National Press Review, November 10
Articles from "Jurnalul Naţional", "România Liberă", "Evenimentul Zilei", "Gândul" and "Adevărul".
Articol de Daniela Coman, corespondent RRA în Franța, 11 Noiembrie 2010, 20:41
Today, we find in Gândul the final version of the increased costs of the 2011 car tax.
Beside the fact that all cars, including the ones using a 5 Euro engine will be taxed when being matriculated, the tax for non-Euro cars and up to 4 Euro cars will boost with 50%.
Therefore, the minimum charge for 5 Euro cars will be about 91 Euro meanwhile the tax for the first registration of a more than twenty years-old non-Euro car could reach up to 32 thousand Euros.
The reason is that these types of emissions are very pollutant.
The Secretary of Environment, Laszlo Borbely, reasoned this decision by asserting that ‘we need more money from environment fund for green investment.’
He noted that the government is working out at granting some advantages for the companies that produce electric non-pollutant vehicles.
‘Health Card- your second identity card,’ another title from Gândul emphasizes an idea for which the Health Secretary, Cseke Attila, mentioned that ‘Romanian people have to carry this card in their wallets because only when showing it one can benefit from medical services.’
He added that each card will have a chip on which will be stocked various information related to the possessor such as his name, his personal code, diagnoses, blood group, the proof of having paid the health insurance tax and the agreement about donating organs.
National Health Cards will be issued and delivered next year.
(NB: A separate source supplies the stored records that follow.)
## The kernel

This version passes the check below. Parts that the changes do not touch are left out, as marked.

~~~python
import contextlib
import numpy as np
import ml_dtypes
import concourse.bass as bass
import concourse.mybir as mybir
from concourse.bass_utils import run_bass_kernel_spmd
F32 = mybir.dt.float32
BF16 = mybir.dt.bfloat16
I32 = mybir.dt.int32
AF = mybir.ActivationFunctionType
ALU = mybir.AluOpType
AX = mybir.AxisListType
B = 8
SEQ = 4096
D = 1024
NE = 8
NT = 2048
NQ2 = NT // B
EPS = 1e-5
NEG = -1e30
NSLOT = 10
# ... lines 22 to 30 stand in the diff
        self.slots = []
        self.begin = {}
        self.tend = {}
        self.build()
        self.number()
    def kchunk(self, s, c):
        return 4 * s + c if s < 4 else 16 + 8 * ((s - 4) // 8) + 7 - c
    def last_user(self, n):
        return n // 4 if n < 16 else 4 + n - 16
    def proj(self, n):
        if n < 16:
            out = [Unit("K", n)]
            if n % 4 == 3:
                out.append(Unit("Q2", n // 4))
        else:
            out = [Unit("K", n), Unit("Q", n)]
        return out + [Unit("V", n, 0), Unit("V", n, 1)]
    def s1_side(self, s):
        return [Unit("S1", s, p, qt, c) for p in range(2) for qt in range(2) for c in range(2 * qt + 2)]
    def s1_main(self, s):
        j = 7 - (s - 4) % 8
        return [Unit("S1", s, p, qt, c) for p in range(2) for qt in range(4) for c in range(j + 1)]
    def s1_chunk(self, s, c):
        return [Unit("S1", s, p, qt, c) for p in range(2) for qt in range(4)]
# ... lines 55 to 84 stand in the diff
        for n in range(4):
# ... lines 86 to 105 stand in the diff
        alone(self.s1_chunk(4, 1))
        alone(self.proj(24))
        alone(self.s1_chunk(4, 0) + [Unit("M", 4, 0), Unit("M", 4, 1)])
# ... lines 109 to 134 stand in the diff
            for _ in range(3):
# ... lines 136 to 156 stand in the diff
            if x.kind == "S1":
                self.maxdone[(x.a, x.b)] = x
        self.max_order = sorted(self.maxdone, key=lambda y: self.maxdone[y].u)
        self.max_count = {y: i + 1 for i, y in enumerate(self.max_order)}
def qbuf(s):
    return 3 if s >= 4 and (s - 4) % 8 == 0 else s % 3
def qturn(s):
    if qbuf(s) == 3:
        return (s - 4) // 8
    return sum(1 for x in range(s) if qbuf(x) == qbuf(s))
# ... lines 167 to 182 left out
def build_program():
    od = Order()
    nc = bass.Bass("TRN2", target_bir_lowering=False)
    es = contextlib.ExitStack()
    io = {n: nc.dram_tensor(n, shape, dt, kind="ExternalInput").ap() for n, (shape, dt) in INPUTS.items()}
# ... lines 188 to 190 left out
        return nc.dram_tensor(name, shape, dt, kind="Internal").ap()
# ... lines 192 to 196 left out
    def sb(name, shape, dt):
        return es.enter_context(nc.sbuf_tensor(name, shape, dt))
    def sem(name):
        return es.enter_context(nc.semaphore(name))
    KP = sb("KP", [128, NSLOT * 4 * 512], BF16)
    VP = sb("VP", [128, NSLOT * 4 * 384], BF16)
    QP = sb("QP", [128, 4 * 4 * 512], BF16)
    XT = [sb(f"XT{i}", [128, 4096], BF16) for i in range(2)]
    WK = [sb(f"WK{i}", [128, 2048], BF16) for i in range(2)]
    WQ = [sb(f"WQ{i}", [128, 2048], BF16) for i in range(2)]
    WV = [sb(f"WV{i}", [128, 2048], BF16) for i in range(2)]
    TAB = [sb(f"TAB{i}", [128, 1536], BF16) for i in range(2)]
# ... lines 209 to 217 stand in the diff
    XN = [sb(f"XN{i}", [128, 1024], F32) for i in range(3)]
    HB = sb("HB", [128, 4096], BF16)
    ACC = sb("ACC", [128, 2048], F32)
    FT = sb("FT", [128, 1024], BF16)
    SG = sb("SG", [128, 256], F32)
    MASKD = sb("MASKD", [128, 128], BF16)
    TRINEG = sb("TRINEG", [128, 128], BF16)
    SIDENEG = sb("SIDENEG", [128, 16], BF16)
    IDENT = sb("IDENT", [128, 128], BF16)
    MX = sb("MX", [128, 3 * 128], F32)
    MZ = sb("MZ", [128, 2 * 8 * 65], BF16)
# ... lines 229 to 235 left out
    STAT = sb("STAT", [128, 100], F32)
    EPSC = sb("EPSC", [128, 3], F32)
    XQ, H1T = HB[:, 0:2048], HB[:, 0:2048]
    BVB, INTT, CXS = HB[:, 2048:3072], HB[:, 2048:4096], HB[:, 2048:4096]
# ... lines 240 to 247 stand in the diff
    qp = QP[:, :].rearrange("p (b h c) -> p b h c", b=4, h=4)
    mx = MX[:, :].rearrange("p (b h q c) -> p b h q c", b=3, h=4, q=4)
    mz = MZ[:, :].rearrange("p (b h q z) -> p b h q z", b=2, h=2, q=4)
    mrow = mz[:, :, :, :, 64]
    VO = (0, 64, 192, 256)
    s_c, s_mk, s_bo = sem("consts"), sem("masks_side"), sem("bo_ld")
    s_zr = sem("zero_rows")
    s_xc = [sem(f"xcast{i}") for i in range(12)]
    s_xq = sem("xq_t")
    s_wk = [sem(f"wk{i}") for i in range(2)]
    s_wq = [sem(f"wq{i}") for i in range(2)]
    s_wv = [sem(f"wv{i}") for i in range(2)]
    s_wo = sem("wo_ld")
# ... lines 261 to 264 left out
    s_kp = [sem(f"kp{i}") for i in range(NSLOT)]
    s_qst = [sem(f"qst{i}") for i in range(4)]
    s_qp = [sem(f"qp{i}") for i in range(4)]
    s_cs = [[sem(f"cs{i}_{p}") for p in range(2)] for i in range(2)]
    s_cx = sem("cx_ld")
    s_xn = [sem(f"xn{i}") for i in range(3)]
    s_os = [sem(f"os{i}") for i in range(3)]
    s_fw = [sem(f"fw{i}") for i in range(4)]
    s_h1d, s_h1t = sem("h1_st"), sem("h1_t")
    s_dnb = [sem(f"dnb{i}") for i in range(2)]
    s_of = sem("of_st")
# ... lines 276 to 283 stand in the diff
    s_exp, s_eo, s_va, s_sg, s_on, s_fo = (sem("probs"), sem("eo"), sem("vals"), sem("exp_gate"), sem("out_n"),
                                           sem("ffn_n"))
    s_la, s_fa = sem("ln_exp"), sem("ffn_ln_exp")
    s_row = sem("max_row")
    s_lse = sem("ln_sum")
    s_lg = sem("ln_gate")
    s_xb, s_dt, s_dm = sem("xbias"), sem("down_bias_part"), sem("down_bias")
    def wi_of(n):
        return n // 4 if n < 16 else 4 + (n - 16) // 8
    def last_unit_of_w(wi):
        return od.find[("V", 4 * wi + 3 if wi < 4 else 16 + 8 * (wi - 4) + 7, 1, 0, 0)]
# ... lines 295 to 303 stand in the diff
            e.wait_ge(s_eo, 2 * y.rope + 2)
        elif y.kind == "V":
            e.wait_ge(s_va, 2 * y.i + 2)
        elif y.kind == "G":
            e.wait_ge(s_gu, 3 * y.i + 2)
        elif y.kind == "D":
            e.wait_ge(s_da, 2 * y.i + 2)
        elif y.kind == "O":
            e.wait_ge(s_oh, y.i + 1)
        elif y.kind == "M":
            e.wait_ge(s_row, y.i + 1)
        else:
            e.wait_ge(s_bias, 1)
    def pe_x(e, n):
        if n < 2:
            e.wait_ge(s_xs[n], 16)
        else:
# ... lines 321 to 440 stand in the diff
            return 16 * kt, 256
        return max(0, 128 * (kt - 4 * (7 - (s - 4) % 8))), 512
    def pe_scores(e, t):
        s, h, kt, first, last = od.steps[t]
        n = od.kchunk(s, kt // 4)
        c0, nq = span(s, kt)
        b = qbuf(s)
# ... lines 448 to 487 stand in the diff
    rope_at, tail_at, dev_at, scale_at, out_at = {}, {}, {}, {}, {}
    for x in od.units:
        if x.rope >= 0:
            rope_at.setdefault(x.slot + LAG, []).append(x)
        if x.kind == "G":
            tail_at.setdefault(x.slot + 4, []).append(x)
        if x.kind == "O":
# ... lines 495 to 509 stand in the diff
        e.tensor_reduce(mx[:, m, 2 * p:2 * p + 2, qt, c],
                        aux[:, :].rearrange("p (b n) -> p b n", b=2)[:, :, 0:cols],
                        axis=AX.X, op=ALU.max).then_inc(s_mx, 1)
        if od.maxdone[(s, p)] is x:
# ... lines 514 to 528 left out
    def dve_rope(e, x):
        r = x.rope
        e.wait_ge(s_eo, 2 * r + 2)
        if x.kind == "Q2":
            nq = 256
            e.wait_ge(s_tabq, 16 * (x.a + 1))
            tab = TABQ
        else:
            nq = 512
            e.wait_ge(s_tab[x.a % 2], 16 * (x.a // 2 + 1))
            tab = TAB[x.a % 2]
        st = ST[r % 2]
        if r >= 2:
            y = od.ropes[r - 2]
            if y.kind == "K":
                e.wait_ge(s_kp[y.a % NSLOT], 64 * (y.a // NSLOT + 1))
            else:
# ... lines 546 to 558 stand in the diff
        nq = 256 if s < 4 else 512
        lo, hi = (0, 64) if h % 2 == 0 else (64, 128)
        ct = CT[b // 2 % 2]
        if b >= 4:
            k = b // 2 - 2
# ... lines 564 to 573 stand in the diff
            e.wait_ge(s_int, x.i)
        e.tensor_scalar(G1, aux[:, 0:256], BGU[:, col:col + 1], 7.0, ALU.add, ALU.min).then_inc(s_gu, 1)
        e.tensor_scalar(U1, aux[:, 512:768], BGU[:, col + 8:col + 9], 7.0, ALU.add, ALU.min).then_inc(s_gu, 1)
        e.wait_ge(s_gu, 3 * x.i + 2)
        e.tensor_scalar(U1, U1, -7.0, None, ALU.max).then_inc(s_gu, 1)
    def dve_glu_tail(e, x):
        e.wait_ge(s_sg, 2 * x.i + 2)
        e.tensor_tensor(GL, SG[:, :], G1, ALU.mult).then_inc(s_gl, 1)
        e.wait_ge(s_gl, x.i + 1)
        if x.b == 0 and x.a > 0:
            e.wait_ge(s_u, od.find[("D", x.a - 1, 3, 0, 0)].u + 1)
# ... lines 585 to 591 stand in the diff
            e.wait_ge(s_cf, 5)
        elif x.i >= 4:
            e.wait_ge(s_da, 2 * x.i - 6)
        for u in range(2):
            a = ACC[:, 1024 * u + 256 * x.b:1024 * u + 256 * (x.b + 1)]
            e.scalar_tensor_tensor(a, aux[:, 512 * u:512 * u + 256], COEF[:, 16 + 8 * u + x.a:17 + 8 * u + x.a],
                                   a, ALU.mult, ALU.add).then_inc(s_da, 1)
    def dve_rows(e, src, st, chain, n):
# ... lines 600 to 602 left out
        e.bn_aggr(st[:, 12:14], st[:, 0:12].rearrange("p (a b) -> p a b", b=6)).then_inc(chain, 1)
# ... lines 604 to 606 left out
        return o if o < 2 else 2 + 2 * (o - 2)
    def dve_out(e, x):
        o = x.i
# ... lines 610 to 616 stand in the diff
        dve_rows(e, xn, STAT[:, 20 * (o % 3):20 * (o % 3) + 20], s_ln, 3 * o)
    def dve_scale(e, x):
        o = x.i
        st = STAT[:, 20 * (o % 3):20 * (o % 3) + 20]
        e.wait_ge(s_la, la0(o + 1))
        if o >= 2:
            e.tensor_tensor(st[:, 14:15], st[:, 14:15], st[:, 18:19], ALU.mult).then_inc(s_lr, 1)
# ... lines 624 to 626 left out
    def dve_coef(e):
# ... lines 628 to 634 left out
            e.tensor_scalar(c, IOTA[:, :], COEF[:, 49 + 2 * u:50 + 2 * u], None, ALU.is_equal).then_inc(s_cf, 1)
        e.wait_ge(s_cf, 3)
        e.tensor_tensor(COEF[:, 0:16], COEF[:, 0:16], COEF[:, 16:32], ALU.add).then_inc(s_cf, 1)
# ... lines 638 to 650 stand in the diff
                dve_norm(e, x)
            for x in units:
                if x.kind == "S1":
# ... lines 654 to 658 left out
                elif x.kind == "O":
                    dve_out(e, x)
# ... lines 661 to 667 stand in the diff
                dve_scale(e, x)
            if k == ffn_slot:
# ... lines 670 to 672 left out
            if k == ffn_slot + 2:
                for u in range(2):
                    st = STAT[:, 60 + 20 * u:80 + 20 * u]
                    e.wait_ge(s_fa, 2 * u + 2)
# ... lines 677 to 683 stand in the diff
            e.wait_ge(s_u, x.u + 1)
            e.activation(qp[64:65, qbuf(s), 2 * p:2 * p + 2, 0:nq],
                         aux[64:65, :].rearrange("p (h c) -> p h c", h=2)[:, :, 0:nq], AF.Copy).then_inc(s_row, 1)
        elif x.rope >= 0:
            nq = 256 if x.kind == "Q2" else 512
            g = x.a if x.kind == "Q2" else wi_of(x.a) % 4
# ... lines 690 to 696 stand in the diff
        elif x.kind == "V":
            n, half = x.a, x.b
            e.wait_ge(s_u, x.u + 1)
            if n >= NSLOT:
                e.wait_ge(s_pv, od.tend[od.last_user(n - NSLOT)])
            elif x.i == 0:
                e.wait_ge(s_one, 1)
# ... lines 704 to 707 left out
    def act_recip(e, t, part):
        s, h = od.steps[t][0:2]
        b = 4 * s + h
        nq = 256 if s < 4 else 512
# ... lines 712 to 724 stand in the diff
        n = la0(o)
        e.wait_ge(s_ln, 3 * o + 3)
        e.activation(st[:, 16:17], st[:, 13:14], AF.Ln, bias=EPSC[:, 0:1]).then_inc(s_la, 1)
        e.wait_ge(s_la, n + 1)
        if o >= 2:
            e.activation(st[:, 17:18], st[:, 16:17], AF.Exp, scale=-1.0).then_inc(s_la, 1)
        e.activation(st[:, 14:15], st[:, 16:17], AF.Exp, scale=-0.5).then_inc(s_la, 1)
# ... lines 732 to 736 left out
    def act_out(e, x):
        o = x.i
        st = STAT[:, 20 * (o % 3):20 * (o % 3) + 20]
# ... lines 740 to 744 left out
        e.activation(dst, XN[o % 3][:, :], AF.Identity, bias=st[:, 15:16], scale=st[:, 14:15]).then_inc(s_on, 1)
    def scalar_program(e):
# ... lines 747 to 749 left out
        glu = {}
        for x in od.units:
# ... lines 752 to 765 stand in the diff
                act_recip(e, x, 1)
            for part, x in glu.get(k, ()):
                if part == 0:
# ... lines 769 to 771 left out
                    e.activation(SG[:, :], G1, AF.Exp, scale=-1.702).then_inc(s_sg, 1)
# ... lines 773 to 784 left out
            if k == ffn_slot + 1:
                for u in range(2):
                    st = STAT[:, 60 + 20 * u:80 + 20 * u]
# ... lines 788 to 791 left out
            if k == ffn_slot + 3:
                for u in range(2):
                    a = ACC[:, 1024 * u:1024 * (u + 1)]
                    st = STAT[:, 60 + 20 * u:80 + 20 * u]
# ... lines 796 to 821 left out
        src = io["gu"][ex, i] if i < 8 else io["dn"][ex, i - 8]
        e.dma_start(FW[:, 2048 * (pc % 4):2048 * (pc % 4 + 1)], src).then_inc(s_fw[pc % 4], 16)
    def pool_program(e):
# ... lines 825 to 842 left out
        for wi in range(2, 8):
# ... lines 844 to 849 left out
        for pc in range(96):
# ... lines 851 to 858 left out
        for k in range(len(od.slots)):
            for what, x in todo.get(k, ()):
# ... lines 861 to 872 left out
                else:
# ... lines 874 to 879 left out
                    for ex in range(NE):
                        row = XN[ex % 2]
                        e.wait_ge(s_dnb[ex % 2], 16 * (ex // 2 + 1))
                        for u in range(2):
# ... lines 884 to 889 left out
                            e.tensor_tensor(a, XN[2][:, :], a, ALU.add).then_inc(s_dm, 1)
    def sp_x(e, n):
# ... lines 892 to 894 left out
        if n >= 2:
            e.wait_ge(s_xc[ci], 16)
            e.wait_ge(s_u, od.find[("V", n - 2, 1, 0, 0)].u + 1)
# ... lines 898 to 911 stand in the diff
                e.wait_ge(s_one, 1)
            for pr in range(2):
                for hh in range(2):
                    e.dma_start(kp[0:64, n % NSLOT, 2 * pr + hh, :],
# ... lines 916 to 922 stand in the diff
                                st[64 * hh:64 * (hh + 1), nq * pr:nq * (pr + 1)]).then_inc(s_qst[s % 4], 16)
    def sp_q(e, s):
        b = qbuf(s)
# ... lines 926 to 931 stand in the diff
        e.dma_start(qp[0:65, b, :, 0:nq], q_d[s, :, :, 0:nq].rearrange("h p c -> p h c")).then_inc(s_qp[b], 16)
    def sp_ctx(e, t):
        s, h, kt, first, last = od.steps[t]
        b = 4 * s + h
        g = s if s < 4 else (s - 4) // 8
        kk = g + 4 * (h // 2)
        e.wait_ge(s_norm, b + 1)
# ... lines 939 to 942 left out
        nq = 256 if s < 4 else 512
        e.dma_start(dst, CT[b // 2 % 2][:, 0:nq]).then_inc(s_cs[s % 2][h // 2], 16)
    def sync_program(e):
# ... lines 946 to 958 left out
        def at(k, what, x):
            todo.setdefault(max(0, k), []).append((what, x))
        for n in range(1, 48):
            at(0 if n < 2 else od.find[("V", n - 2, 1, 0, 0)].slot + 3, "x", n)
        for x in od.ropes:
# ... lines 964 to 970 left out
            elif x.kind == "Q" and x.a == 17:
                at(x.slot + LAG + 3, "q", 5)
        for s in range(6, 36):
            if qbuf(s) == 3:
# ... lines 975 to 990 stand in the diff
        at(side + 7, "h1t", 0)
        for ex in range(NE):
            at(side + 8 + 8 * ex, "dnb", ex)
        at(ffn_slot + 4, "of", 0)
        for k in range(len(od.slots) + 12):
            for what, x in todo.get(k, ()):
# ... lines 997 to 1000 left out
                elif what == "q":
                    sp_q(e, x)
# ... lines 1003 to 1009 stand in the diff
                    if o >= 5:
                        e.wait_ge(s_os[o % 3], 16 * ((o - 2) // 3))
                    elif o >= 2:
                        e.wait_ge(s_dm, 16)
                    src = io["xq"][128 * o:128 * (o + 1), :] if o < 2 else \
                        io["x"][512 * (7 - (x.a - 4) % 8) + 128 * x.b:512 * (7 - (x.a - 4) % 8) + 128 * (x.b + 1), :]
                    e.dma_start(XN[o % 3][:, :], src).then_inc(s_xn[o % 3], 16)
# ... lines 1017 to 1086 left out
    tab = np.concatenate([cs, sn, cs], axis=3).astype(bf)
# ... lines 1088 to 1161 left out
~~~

Evenimentul Zilei acquaints us about the nonsense that leads to loopholes in health budget: ‘20% of the indemnified prescriptions are a fraud’ as claimed by those working in this system.
The President of the National Health Insurance Company does not reject the charges but he says that he can’t estimate exactly the actual size of the fraud.
România Liberă informs us that, beginning with this year, mandatory housing insurance did not reach its target at all: about 85% of the aggregated insurance policies against disasters have been sold in towns though they were created as a response to the floods that had affected particularly the countryside.
‘Budget in 2011 is nothing but illusions,’ as Adevărul quotes.
‘Salaries increment, co-occurring with cutting down on unemployment and with rising up the number of workers is only one of the odds of the forecast the budget will be based on, in 2011.
For now, the only thing one can record is the reality of 2010: purchasing power went down fast and continuously, as well as salaries of the workers in most of the fields, and the increments forecasted before for the branches considered a stimulus for the economy get late in appearing,’ the daily notes.
Moving on, let’s glance at the endless fights on the political stage, too.
‘Roberta, the price for making peace with Băsescu,’ as written by Adevărul; ‘Anastase’s head, the price for the truce of Băsescu,’ as quoted by Evenimentul Zilei; ‘The president charged the congressmen with the responsibility of a possible failure,’ Jurnalul Naţional claims.
The treaty proposed by the president, yesterday, in the Parliament, revealing that in the next forty days opposition and power should give up any quarrel and focus on acquiring public budget and on other requirements from IMF, has been rejected by the opposition.
It requires sacking out Roberta Anastase from ruling the Lower House, who is accused for having cheated on the poll regarding the law of pensions.
România Liberă changes the perspective and says as I quote: ‘What does the opposition want in exchange for the peace of forty days: PSD (the Democratic Social Party) and PNL( the Liberal National Party) makes different conditions for starting the negotiations with PDL( the Liberal Democratic Party)
‘Social-democrats are pleased with replacing Roberta Anastase while liberals require Emil Boc’s head.’
Interviewed by Jurnalul Naţional, the journalist who wrote in the British daily, ‘The Guardian,’ about that she didn’t understand why we have promoted the Carpathian Mountains as touristic when we have Dracula as ‘an erotic international brand’, declares that those who chose to lure tourists with a leaf have been ‘ludicrous’.
As a foreign tourist, the Englishwomen had bitter fun with the adventures she had to experience while going to visit one of the houses that Vlad Ţepeş lived in and while driving to the Poenari castle on non-existent highways which she compared with the vampires having into her mind the idea that everybody heard about but nobody saw them.
‘Romania’ is a fascinating country and the way that history merges with religion is only one of its charming features. The British journalist assesses: ‘The only think I can say is that you have some incredible churches!’